Добравшись до управления, главный инспектор был немедленно допущен в кабинет помощника комиссара. С пером в руке помощник комиссара склонился над огромным, усеянным бумагами столом, словно молясь на чудовищную двойную чернильницу из бронзы и хрусталя. Переговорные трубки, прикрепленные к спинке деревянного кресла, были похожи на змей; их разинутые пасти, казалось, вот-вот укусят помощника комиссара за локти. Он не изменил позы, только поднял глаза; веки над ними были темнее остального лица и испещрены густыми морщинами. Поступили подробные отчеты о действиях каждого анархиста.
Сообщив это, он опустил глаза, быстро подписал две бумаги и только после этого положил перо и откинулся на спинку кресла, устремив на своего знаменитого подчиненного вопрошающий взгляд. Главный инспектор не смутился и выдержал его с почтительным, но непроницаемым видом.
— Решусь утверждать, что вы были правы, — сказал помощник комиссара, — когда сразу сказали мне, что лондонские анархисты не имеют к этому отношения. Я весьма ценю, что наблюдение за ними поставлено у ваших людей превосходно. С другой стороны, общественность может воспринять это всего лишь как то, что вы расписались в собственном неведении.
Помощник комиссара говорил неторопливо и как бы осторожно. Его мысль будто переступала от слова к слову, точно они были камешками, по которым его интеллект перебирался через ручей ложных решений.
— Если только вы не привезли чего-то существенного из Гринвича, — закончил он.
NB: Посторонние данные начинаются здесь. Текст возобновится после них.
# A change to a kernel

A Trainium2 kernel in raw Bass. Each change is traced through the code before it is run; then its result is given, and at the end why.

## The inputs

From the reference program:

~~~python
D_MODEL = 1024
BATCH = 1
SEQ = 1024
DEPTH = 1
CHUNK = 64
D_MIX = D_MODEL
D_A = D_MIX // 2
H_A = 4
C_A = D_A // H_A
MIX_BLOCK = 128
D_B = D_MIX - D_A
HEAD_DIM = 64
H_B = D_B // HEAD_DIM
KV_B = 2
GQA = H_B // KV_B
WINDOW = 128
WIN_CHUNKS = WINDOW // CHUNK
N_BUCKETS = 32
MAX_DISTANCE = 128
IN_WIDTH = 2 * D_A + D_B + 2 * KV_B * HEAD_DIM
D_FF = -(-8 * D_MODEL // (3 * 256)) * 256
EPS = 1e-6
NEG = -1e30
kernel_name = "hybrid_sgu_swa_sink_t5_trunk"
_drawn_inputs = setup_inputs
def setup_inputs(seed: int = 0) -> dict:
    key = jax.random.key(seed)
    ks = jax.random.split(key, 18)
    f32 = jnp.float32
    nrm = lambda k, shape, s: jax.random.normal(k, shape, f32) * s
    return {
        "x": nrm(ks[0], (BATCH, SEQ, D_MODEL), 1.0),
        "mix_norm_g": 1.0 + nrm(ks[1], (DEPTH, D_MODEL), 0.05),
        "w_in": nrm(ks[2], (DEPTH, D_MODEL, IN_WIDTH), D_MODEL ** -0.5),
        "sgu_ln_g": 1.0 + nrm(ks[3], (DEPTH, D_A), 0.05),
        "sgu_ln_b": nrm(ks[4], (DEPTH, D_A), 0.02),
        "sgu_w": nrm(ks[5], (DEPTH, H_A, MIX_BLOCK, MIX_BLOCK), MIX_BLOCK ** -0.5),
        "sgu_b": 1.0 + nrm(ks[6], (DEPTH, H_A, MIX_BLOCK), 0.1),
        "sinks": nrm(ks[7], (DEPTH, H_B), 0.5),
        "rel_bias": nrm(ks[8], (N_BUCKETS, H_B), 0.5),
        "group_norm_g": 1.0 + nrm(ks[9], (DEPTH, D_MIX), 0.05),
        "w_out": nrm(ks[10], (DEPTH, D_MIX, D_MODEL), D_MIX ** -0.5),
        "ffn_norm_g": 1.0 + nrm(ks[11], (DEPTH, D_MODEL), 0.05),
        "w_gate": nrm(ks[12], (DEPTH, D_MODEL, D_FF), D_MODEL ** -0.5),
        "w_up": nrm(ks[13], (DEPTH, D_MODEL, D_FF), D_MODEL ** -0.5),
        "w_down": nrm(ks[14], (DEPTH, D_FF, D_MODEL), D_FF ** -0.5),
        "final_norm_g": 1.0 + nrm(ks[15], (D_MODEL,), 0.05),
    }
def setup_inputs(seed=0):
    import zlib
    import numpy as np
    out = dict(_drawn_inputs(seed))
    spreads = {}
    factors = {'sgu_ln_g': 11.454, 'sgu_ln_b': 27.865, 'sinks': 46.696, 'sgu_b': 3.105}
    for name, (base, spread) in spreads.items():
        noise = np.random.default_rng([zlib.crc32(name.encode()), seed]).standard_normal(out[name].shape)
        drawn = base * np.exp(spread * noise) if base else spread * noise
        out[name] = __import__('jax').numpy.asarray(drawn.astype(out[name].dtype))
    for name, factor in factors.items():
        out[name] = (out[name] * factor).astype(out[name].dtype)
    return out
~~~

Главный инспектор тут же просто и ясно принялся излагать результаты своего расследования. Начальник, чуть повернув в его сторону кресло и скрестив худые ноги, сидел, опершись на локоть и прикрывая рукой глаза. В том, как он слушал, была какая-то чопорная и печальная грация. Отблески — словно от ярко отполированного серебра — заиграли на его висках цвета черного дерева, когда он, выслушав главного инспектора, медленно склонил голову.